A história, "no papel", é sensacional. Uma mulher que simplesmente diz CHEGA quando se vê frente a detalhes das divergências sociais e econômicas no seu ambiente de trabalho, totalmente insatisfeita com a sua vida. O burn out dela acontece pá pum e ela simplesmente pega a bolsa e vai embora, com a roupa do corpo, pegando um onibus qualquer pra ir embora. No seu caminho ela conhece uma moça (Milena, até o nome já te diz que ela tem uma franjinha na testa, uma polaroid, um toca discos, e piso de taco) que tinha tudo pra ser uma hippie sem conteúdo, performática, mas que na verdade é aquilo mesmo que ela mostra/diz ser. Gostei muito dela. Por fim elas conhecem a Sueli, que também precisa ir embora. Tinha de tudo pra ser uma história forte com personagens tridimensionais, fortes, com desenvolvimento, mas sinto que apenas começou a tocar na profundidade e no potencial da amizade e da força feminina. Talvez por ser curto. Talvez por ter sido audiolivro, que eu ainda estou aprendendo a focar da mesma forma que um livro (e sinceramente a narradora não foi muito boa). Ainda assim vale muito a pena se estiver na busca de novas autoras nacionais contemporâneas.
Destinas acompanha as estradas percorridas no asfalto e nas vidas de mulheres em busca de novas memórias e possibilidades. Yara constrói com fragmentos poéticos e quilometragens, imagens e um mapa emocional de luta por sobrevivência. A versão física tem toda beleza dos projetos artesanais da Arpillera.
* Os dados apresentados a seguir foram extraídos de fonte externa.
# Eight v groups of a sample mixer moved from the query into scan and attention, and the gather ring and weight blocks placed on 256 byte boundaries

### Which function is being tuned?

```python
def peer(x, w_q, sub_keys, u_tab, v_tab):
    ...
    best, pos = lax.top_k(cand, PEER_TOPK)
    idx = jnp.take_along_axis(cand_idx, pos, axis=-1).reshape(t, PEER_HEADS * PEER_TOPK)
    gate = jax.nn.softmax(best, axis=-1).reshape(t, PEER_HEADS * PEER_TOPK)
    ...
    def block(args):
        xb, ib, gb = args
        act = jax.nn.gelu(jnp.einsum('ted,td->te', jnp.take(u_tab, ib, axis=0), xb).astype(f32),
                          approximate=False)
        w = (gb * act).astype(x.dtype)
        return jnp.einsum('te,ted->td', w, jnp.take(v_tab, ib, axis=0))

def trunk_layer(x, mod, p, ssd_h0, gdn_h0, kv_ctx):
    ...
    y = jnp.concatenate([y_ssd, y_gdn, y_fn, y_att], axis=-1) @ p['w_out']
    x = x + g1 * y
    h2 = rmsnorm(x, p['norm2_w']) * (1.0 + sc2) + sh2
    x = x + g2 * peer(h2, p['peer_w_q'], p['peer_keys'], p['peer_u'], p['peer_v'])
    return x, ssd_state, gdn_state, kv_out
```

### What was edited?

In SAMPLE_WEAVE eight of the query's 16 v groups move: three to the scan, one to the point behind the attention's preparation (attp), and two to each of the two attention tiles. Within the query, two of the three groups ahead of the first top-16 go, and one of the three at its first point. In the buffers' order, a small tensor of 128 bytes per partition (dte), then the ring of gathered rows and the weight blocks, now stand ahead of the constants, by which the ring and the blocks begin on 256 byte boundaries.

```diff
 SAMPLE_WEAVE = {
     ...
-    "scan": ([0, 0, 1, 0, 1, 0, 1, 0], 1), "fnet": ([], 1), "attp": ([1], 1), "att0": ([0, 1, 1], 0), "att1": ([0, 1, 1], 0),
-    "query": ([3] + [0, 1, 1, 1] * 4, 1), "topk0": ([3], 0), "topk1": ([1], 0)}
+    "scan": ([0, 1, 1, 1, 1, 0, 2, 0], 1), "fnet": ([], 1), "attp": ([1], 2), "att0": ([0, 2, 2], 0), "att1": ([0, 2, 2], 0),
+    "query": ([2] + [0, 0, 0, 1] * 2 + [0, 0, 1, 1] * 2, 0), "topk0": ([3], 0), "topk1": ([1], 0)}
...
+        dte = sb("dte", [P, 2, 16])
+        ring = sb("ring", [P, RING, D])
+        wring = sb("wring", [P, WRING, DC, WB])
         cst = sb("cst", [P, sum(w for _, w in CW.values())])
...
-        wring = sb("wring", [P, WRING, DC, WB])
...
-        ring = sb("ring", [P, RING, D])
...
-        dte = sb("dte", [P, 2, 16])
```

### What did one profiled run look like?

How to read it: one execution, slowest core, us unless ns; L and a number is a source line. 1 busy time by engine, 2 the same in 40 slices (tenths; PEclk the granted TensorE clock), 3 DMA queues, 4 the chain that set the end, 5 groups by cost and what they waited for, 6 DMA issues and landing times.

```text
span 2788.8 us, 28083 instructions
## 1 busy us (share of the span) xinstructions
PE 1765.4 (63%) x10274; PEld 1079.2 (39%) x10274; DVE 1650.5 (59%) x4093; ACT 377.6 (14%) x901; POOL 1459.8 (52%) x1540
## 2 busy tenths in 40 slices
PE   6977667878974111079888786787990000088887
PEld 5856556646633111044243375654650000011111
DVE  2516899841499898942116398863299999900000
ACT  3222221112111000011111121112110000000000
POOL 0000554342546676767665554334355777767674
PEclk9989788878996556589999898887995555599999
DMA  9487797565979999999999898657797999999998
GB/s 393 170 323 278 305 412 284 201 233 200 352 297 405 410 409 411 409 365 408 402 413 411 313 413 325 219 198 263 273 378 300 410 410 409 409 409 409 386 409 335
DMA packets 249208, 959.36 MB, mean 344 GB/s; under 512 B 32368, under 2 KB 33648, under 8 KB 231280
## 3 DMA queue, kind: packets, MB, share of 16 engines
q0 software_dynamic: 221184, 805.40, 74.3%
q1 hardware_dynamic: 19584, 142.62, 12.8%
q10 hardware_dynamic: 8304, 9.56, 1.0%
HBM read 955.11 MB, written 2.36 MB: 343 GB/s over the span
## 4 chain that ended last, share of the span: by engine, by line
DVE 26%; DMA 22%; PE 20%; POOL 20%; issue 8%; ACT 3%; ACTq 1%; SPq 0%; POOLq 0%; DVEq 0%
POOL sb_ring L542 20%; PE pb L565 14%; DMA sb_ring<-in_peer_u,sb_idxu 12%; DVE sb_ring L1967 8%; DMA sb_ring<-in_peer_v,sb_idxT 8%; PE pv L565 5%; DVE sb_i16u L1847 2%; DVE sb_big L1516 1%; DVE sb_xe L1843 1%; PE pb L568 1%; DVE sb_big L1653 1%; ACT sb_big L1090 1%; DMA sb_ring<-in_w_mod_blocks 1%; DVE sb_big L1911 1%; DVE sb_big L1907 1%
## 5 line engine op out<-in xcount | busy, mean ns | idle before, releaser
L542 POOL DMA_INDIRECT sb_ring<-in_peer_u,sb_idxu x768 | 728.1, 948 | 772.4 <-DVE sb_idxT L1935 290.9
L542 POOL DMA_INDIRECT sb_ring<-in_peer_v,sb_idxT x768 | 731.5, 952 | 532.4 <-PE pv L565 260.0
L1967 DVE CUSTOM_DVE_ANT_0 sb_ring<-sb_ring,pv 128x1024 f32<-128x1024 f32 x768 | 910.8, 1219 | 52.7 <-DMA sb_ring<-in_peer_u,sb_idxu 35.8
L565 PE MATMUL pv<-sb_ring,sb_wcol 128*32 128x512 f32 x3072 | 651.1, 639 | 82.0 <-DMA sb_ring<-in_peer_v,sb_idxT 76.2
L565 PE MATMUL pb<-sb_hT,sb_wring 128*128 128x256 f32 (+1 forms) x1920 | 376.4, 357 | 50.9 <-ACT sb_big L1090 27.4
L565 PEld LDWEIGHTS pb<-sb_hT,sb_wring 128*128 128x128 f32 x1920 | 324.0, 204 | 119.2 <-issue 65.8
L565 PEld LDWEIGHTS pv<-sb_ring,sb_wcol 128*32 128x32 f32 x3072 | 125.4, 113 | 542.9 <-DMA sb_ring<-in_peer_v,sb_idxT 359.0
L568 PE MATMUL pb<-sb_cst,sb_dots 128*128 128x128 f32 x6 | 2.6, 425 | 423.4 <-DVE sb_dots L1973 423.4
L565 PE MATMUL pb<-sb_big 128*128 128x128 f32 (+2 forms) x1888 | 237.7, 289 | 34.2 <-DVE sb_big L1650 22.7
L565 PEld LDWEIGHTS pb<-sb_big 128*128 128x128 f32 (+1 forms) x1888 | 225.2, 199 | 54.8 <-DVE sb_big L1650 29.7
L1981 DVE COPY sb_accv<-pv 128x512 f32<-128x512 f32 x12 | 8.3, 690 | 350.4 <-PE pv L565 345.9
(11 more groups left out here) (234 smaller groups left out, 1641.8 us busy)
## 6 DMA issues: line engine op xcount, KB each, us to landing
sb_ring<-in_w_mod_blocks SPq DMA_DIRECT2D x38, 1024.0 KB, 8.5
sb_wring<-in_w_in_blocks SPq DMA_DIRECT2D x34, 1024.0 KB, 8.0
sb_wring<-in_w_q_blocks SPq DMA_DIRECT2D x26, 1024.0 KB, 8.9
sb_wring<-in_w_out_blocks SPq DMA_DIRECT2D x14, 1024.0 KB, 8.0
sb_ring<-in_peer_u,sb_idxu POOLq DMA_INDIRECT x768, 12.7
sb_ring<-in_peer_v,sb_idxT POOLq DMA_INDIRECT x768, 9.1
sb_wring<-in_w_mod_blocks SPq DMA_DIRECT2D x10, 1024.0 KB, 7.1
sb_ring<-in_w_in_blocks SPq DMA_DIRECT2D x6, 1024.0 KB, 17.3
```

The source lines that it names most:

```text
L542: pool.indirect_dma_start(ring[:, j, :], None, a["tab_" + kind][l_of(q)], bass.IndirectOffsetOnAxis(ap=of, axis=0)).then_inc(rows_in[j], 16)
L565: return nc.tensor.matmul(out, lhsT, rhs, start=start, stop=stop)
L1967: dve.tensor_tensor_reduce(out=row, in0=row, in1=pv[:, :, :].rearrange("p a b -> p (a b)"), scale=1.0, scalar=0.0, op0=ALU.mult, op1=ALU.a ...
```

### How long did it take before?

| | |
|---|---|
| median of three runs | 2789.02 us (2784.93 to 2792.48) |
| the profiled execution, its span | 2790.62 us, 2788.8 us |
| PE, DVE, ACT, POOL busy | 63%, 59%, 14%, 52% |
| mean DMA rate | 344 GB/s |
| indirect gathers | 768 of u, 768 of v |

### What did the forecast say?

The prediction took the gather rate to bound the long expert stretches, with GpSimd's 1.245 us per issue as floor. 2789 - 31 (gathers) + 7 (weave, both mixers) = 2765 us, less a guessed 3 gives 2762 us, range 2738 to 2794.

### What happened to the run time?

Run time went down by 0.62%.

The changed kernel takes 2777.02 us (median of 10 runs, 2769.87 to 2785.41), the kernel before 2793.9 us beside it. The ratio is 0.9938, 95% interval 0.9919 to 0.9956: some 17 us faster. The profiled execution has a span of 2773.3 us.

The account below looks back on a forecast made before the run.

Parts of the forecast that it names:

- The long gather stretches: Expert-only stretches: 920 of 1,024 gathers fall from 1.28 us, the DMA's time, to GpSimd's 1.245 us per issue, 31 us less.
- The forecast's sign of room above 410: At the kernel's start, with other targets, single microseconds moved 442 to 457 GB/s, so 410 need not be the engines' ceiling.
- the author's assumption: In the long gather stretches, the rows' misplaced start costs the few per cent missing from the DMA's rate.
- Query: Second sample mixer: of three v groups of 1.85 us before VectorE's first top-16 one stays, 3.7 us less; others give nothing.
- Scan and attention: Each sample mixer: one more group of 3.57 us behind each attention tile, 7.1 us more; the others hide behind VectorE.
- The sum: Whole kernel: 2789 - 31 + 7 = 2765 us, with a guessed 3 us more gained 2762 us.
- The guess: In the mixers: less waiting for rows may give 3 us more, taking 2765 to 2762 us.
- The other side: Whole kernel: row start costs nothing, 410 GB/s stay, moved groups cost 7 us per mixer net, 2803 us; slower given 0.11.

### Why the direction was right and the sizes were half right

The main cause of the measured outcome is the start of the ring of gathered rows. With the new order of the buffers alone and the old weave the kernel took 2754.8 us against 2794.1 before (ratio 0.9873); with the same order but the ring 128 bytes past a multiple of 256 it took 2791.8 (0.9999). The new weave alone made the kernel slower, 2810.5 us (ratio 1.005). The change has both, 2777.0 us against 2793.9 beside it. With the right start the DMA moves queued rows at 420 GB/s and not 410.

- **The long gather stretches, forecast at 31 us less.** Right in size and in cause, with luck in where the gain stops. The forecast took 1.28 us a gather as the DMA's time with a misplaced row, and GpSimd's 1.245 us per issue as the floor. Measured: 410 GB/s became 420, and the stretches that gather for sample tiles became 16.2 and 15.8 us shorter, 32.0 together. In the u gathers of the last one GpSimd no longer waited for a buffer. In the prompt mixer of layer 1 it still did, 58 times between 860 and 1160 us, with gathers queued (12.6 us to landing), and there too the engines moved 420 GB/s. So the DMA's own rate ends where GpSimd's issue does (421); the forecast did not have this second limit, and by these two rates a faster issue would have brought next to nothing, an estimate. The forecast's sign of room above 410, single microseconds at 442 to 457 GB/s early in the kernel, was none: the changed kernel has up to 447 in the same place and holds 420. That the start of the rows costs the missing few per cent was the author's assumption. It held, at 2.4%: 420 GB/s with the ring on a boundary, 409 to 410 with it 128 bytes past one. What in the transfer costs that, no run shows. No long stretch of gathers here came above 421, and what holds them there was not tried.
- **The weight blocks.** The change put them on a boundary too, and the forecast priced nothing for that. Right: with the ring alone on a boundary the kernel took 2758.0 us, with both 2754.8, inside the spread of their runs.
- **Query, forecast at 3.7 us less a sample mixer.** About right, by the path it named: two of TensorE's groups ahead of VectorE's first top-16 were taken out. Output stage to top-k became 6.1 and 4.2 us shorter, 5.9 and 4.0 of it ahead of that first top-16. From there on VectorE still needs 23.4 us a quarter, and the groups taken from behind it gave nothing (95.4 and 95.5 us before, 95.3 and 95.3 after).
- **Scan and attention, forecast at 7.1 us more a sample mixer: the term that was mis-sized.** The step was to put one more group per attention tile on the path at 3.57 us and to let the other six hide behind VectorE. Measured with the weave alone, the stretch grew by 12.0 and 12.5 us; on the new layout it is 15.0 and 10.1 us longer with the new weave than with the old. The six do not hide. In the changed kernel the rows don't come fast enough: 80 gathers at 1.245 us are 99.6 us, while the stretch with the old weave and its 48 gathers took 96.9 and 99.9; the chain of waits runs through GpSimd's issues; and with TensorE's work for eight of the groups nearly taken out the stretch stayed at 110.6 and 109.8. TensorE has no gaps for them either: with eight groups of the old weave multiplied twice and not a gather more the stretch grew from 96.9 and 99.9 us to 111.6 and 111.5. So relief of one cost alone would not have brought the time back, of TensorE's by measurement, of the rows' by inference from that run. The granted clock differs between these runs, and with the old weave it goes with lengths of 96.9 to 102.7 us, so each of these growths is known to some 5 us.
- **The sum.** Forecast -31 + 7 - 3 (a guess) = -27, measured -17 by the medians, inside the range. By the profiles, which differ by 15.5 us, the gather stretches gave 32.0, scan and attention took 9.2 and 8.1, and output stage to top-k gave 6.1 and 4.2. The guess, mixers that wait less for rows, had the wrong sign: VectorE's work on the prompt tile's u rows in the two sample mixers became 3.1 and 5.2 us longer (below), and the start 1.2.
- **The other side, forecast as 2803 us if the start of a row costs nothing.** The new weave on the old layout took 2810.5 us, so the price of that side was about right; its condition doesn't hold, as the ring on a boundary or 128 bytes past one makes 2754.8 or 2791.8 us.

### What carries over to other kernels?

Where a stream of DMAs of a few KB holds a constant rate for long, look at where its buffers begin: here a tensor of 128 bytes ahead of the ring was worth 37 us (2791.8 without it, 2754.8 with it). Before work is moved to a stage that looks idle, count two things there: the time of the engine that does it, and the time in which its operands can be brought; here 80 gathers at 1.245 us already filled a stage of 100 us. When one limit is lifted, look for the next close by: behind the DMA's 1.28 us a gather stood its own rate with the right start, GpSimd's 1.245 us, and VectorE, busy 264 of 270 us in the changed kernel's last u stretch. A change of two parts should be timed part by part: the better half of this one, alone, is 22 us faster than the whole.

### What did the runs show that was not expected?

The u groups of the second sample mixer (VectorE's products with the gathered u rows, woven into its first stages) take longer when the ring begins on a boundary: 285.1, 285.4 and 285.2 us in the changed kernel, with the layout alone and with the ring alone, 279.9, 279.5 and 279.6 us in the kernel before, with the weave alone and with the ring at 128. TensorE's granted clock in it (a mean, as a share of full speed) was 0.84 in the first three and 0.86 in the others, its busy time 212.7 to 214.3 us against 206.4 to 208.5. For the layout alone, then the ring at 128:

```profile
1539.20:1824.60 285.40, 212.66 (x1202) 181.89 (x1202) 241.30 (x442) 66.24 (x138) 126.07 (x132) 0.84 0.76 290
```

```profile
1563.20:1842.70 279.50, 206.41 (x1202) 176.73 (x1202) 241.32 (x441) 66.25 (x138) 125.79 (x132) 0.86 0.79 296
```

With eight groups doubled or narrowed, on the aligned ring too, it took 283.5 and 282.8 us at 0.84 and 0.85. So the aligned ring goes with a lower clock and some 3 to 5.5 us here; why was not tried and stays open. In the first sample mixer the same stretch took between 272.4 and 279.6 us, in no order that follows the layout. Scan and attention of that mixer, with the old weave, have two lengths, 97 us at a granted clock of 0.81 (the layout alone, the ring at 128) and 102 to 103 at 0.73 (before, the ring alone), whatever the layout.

Eu adorei esse livro. A escrita de Yara é poética e me fez parar para anotar várias citações bonitas durante a leitura, como essa:
“Casa não é onde se nasce. Sentir o conforto de ser, estar, encontrar-se, se reconhecer em quem habita ao seu lado, humano, pedra, bicho, árvore. É casa que não tá plantada no chão. Pode ser a própria estrada. A casa mora dentro da gente.”